Aurora’s modelled imperfect BESS performance follows closely that of an operational BESS, and is ~15% below an asset with perfect foresight
b.
Trusting black-boxes or limited transparency: Generally, battery investors should request granular wholesale and balancing and ancillary market prices at 30 minutes to run their own stress tests on volatility metrics and correlations between markets. In addition, they should request at least samples of forecast-optimised battery dispatch to make an independent assessment of how dispatch might align to their planned trading strategy and to provide independent verification that the “percentage-of-perfect” metrics make sense.
c.
Accounting for the latest battery warranty and operational constraints: Battery warranties, in particular, have changed dramatically over the last 2-4 years—battery life or cycles under warranty especially. Battery investors should make sure the dispatch engine they are using reflects the detailed warranty conditions (e.g., daily or annual cycle limits, non-linear degradation profiles) as these parameters do matter over a battery’s life.
d.
Simplifying market win-rate and small market saturation: We have reviewed a number of vendor cases where batteries are simplistically dispatched against a forecast price series and it is assumed that these batteries always offer the winning bid in balancing and ancillary markets. The reality is, as ever, more complicated. It is important to factor in evolving levels of competition and win rates, especially as the battery fleet size exceeds the balancing or ancillary markets procurement target. This is particularly salient in markets like the Australian NEM, CAISO, and the UK.
e.
Factoring in operating constraints to reflect contractual terms or offtake: As a diverse range of participants experiment with battery investment cases, offtake requests have become more complex—for example, reserving capacity at particular times of day or year to help support transmission assets, perpetually reserving capacity for provisions of ancillary services or system strength services. These offtake terms also may change over time or be dynamic to reflect a retailers hedging requirements. These need to be built into forecasts in ways that are consistent with merchant dispatch, but they also then require a sufficiently flexible dispatch algorithm.
f.
Failing to factor in grid constraints on dispatch, particularly for co-located assets. The nature and level of grid constraints and losses vary considerably by market, but are an increasing factor for both renewable and storage dispatch. We update Chronos quarterly to ensure it reflects the most recent hybrid asset operational rules provided by any given system operator. In addition, we use grid outcomes from our DC approximation power flow models to co-optimise the hybrid system around expected periods of thermal grid curtailment. In essence, the grid matters and may need to be factored into dispatch decisions.

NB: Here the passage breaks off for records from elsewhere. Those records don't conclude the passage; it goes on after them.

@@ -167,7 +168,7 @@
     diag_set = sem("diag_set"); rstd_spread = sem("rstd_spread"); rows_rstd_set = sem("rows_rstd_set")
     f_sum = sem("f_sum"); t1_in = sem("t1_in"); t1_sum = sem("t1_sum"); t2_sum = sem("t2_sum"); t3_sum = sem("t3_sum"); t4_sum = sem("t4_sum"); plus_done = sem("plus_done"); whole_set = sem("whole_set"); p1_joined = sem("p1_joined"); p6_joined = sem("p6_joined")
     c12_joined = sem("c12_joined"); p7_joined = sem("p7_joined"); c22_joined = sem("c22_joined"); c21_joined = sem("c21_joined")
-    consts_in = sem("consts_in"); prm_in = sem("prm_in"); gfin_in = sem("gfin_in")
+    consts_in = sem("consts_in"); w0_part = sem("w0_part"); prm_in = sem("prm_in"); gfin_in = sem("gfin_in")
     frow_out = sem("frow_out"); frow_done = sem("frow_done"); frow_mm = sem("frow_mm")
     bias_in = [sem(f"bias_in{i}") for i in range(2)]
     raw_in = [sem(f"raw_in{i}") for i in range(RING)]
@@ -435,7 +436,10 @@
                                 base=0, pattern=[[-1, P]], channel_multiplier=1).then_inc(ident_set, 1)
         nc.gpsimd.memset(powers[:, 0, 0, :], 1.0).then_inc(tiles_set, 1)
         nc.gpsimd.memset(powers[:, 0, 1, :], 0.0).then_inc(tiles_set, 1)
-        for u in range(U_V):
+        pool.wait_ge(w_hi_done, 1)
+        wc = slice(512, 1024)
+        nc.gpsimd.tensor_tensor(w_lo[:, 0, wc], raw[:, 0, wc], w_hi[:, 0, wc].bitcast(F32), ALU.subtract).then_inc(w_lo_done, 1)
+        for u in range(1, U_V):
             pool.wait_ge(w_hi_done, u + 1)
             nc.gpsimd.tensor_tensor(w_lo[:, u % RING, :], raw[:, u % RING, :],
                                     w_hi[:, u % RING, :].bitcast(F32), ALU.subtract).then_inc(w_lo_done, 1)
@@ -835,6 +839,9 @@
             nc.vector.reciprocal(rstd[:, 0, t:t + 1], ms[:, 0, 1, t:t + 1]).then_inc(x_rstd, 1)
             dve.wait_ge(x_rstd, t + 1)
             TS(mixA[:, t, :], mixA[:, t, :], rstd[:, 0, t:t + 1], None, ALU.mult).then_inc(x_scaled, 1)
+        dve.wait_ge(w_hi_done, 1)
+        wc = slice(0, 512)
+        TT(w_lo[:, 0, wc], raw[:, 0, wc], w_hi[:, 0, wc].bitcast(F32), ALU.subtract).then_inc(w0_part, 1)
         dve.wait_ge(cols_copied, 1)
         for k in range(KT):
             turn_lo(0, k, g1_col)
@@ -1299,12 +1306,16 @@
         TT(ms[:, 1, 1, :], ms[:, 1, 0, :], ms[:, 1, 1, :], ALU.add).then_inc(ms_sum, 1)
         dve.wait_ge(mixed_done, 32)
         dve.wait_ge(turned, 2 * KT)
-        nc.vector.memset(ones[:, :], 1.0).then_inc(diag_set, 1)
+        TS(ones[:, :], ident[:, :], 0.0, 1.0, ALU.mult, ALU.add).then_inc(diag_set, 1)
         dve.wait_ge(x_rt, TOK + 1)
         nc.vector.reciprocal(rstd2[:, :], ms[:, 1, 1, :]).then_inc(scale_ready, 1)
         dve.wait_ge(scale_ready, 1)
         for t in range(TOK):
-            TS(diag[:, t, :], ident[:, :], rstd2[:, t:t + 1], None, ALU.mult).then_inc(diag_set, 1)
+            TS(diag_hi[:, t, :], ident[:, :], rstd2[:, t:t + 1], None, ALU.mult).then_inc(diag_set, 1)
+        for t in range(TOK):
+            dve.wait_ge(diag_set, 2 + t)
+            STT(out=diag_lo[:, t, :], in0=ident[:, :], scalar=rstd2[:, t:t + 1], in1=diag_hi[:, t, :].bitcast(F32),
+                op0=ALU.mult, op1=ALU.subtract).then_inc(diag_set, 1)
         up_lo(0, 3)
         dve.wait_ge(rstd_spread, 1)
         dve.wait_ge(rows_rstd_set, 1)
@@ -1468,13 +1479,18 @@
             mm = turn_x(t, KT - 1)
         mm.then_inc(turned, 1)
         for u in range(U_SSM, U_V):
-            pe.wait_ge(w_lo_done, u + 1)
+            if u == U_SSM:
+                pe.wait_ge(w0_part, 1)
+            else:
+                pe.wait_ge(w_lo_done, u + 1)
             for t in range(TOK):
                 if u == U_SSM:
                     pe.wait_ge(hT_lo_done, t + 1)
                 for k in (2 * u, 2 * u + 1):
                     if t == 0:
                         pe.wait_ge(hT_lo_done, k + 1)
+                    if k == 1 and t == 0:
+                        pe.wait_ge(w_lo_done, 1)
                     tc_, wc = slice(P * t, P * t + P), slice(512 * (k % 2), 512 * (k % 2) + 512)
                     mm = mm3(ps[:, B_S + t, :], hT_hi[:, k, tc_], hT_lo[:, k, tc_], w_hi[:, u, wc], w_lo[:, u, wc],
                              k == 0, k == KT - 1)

As grid-scale battery investment cases continue to evolve across markets, it is crucial that modelling approaches keep pace. By avoiding common oversimplifications around market price forecasts and asset dispatch algorithms, investors can build more realistic and robust cases. Though battery economics involve many complex variables, thoughtful scenario design paired with transparent, configurable tools can provide the rigour required.